Considering a system that creates snapshots regularly (e.g. for backup
or replication purposes), this could lead to security issues, as I
would like to illustrate with the following example:
Consider a user (Alice) who accidentally created a file
/usr/home/alice/.ssh/id_rsa as publicly readible, but who notices
shortly after that this was a mistake. Alice fixes her mistake by
calling: chmod 600 /usr/home/alice/.ssh/id_rsa
If in the meantime a snapshot zroot/usr/home at 2019-10-27 was taken,
which is intended to be kept for a longer time, then Bob will be able
to access Alice's private SSH key through the
As far as I understand, there is no (clean) way to prohibit this, except
deleting the whole snapshot (which might not be desirable in all
scenarios). Note that:
su - root
chmod 700 /usr/home/.zfs => Operation not supported
chmod 700 /usr/home/.zfs/snapshot => Operation not supported
chmod 700 /usr/home/.zfs/snapshot/2019-10-27 => Read-only file system
Of course, one could argue that Alice shouldn't have made the mistake
in the first place. Nonetheless, I consider it to be a security issue
if regular snapshots cause files which were once publicly readable to
be always readable (as long as certain snapshots exist). Moreover, a
user might want to deliberatly block access to a file that was
intendedly public before.
One (dirty) workaround I was able to figure out is to do a
mount_nullfs /var/empty /usr/home/.zfs which results in the following
- /usr/home/.zfs is still hidden
- /usr/home/.zfs is empty for all users (root and non-privileged users)

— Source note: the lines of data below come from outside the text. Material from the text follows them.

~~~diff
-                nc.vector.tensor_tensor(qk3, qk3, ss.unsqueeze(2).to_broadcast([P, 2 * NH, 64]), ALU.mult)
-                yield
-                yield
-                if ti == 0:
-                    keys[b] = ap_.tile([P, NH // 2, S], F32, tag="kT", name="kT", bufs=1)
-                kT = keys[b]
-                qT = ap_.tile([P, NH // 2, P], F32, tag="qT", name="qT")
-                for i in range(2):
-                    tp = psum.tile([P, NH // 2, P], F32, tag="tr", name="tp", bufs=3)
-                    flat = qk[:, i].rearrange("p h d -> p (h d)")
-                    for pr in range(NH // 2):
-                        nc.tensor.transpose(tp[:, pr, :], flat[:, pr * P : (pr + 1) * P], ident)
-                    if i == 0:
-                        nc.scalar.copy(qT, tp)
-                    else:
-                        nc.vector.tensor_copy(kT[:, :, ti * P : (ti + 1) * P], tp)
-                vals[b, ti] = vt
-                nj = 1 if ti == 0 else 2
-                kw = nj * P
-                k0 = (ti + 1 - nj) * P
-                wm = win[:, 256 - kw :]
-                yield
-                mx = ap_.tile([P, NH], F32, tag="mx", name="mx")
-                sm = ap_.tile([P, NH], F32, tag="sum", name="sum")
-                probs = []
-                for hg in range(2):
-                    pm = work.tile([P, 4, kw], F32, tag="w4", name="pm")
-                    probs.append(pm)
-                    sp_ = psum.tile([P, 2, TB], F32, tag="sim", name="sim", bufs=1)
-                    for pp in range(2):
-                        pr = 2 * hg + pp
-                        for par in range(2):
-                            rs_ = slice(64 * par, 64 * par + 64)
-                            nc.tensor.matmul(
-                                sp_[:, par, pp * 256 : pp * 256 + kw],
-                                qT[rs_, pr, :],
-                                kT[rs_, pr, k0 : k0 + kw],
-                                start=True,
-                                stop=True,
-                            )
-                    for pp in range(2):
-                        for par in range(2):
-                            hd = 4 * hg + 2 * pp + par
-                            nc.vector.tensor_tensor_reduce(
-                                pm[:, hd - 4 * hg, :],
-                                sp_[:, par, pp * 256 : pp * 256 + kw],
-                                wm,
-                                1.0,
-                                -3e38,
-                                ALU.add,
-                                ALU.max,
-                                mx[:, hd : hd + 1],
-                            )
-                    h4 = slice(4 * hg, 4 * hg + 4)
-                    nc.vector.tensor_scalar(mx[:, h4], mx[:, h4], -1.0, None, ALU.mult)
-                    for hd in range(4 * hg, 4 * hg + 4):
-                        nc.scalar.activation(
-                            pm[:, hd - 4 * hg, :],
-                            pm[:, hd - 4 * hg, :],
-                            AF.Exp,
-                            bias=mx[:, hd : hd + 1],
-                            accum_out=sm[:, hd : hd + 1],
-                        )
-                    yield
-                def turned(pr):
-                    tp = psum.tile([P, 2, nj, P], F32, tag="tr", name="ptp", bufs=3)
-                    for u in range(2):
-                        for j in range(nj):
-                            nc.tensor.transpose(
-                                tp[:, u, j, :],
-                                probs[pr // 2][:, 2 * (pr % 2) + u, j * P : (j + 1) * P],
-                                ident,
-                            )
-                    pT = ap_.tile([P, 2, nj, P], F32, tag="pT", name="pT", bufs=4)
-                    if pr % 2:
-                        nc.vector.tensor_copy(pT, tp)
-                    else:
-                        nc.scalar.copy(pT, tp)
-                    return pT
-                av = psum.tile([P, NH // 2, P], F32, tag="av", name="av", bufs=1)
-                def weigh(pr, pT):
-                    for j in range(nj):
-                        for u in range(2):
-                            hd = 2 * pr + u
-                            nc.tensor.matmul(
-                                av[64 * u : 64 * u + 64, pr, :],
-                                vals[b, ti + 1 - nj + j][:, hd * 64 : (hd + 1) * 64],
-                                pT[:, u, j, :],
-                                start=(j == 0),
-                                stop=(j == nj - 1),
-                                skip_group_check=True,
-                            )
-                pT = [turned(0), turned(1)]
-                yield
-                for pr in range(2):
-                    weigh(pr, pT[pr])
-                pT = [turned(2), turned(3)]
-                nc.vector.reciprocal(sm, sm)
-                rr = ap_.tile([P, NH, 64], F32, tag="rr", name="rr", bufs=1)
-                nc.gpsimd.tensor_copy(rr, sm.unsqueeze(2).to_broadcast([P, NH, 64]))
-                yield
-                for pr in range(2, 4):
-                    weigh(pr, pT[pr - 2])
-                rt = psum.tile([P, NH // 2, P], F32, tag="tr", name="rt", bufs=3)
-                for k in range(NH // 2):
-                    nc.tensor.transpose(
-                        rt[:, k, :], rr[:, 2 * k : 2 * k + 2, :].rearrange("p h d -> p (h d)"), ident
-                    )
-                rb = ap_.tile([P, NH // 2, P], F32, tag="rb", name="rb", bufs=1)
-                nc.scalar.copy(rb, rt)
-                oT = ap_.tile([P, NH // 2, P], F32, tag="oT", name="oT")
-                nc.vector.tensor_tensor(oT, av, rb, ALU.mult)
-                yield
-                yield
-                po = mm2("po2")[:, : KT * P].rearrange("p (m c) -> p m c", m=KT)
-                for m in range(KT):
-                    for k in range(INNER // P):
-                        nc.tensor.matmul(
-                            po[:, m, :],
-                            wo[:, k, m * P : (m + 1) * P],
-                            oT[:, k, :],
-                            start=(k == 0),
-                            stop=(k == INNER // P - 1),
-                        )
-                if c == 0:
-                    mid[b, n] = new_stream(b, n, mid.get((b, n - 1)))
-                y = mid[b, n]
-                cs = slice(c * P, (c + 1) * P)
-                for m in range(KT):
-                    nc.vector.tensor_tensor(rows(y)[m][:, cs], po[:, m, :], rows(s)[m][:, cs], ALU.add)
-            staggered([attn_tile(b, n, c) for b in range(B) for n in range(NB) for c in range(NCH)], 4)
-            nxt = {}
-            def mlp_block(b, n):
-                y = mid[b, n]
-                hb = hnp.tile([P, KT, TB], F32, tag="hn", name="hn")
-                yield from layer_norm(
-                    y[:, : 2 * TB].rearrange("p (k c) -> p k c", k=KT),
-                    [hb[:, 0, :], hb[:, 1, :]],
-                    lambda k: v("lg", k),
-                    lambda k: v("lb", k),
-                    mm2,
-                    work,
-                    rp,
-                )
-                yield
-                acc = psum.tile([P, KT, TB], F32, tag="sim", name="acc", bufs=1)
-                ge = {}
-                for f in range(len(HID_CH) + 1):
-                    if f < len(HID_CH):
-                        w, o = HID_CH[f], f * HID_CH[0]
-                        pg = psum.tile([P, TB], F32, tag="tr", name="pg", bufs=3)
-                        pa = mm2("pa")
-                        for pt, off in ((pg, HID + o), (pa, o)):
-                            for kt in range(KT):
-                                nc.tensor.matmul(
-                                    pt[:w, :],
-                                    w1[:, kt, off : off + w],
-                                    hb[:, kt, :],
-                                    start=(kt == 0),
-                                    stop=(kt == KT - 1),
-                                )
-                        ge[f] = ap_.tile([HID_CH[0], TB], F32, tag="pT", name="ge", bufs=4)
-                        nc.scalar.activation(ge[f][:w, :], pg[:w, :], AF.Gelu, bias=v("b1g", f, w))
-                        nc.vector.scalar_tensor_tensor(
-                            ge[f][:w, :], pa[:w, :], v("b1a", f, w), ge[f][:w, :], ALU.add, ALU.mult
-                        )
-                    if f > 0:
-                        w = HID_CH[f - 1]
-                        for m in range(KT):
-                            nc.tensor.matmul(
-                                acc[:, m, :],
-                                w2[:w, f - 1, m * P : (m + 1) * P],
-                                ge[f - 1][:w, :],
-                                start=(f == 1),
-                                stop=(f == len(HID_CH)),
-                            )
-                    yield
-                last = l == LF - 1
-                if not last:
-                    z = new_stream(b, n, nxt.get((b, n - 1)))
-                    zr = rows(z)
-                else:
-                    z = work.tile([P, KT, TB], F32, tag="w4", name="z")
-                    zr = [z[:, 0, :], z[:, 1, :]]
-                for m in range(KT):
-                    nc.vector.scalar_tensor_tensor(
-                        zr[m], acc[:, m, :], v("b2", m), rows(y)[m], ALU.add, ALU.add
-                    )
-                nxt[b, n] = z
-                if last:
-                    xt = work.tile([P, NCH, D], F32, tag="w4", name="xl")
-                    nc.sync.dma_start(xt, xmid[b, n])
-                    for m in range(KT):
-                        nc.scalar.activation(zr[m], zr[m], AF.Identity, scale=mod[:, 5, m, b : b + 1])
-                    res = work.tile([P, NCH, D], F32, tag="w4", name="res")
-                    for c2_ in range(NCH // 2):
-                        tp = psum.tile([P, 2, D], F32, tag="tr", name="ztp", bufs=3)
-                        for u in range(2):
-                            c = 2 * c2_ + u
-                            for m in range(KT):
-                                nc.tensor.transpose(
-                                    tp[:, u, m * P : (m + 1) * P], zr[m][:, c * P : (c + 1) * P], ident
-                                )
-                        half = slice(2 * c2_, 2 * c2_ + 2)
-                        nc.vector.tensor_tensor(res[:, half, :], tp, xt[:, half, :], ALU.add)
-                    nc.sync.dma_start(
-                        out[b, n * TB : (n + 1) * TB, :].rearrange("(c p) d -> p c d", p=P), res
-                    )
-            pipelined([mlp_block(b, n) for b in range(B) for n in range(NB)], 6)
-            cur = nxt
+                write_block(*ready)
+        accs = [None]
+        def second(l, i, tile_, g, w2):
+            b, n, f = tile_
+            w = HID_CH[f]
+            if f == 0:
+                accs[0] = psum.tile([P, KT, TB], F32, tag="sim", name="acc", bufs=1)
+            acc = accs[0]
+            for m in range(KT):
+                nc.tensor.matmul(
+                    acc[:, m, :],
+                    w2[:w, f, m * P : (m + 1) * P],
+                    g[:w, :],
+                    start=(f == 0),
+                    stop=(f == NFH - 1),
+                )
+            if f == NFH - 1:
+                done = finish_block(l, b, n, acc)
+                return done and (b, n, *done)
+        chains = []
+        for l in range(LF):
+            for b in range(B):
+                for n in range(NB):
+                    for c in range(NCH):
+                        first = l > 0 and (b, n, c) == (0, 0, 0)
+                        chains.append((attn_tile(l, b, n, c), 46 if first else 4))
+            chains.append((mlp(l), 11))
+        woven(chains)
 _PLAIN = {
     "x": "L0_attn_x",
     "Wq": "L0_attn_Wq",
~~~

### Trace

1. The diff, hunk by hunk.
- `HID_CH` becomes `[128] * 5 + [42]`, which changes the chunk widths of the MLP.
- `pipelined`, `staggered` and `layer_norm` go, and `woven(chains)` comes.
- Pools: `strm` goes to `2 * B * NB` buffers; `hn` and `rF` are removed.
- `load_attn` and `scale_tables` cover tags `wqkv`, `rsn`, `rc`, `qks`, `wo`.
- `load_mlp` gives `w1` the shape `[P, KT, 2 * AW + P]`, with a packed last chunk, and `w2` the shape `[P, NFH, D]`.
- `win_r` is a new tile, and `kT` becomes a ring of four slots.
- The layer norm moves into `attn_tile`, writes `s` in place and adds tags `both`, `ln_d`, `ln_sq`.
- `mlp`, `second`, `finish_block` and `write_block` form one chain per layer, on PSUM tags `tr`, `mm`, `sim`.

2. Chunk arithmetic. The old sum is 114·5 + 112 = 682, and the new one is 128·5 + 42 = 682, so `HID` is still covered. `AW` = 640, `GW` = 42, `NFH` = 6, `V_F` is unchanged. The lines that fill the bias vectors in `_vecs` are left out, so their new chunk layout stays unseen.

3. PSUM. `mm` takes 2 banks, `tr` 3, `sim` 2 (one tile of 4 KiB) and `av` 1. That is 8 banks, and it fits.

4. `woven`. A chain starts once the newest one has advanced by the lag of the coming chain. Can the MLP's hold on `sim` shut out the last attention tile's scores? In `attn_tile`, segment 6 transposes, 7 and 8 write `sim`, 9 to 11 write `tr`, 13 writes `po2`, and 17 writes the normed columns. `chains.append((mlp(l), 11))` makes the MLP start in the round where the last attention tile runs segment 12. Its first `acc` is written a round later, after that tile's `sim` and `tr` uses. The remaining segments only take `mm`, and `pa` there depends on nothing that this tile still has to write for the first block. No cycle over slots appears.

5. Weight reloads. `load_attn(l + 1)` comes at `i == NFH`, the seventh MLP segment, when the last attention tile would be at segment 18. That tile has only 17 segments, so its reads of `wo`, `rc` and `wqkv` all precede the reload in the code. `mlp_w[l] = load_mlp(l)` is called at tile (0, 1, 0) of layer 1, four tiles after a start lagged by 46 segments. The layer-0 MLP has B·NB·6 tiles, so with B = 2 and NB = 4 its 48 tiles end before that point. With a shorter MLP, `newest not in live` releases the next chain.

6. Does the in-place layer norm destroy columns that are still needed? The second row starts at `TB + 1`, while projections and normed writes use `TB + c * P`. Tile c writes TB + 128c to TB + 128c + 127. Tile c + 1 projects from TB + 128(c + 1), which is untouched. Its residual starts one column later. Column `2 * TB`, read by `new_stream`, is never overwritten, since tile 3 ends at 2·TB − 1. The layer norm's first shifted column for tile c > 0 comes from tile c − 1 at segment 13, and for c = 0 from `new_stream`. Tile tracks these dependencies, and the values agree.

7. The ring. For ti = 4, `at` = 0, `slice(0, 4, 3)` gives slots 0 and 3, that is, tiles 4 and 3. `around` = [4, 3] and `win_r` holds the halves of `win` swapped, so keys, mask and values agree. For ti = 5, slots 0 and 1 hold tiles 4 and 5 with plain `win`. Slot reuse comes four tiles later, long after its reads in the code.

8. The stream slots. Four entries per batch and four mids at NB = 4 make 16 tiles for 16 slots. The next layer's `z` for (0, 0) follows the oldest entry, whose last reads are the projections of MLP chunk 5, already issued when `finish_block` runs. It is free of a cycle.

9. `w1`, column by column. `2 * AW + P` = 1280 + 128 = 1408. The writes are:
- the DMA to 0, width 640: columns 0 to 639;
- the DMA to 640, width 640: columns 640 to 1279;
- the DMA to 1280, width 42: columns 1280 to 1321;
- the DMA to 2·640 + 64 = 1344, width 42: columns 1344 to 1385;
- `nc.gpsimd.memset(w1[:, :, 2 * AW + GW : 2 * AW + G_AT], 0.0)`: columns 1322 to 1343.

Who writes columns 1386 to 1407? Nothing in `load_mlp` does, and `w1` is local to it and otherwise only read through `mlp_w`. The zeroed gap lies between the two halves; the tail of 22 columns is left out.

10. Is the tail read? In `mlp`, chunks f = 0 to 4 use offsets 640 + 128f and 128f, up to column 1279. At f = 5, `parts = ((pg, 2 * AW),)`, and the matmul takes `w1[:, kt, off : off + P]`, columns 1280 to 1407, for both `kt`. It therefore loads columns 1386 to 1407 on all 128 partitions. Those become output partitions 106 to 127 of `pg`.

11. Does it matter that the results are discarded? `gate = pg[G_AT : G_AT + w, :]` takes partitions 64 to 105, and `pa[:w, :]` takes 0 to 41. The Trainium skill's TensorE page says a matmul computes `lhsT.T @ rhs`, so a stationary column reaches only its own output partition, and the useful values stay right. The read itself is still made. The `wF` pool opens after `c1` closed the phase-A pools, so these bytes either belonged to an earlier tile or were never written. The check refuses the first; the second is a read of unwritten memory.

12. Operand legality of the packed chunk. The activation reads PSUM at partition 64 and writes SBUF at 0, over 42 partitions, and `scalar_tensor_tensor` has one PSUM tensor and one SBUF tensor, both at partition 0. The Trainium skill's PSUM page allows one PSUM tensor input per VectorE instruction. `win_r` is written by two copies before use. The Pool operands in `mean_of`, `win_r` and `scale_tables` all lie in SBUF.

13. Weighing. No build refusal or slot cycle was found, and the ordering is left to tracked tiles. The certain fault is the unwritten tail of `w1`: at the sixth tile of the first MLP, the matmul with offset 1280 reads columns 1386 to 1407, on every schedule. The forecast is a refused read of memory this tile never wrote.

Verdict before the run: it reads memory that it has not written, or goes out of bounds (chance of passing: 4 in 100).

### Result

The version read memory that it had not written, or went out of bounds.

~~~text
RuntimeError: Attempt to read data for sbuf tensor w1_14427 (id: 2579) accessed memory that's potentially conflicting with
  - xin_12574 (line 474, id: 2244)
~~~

I was able to improve this by doing:
mkdir -p /usr/home/protected/snapshot
chmod 700 /usr/home/protected
mount_nullfs /usr/home/.zfs/snapshot /usr/home/protected/snapshot
mount_nullfs /var/empty /usr/home/.zfs
This way, the root user can access the snapshot directory
through /usr/home/protected/snapshot while all other users should
(hopefully) not be able to gain access to snapshot data. This
workaround, however, has several drawbacks:
- Considering a larger number of ZFS filesystems on an average system
(my system came with 14 file systems by default), this will bloat the
output of "mount" and easily cause confusion.
- There can be race conditions when mounting a previously unmounted ZFS
filesystem, such that for a small moment (after mounting the ZFS file
system and before doing the nullfs mount), a malicious user could
access the hidden .zfs directory.
- Using the default commands, it is likely to accidentally forget the
nullfs mount and leave the snapdir exposed to non-privileged users.
Is there any other method to prohibit non-privileged users from
accessing the ZFS snapdir? If not, I would propose to add one. I'm not
even sure if this is a feature request or rather fixing a security
vulnerability as explained in the Alice & Bob example above.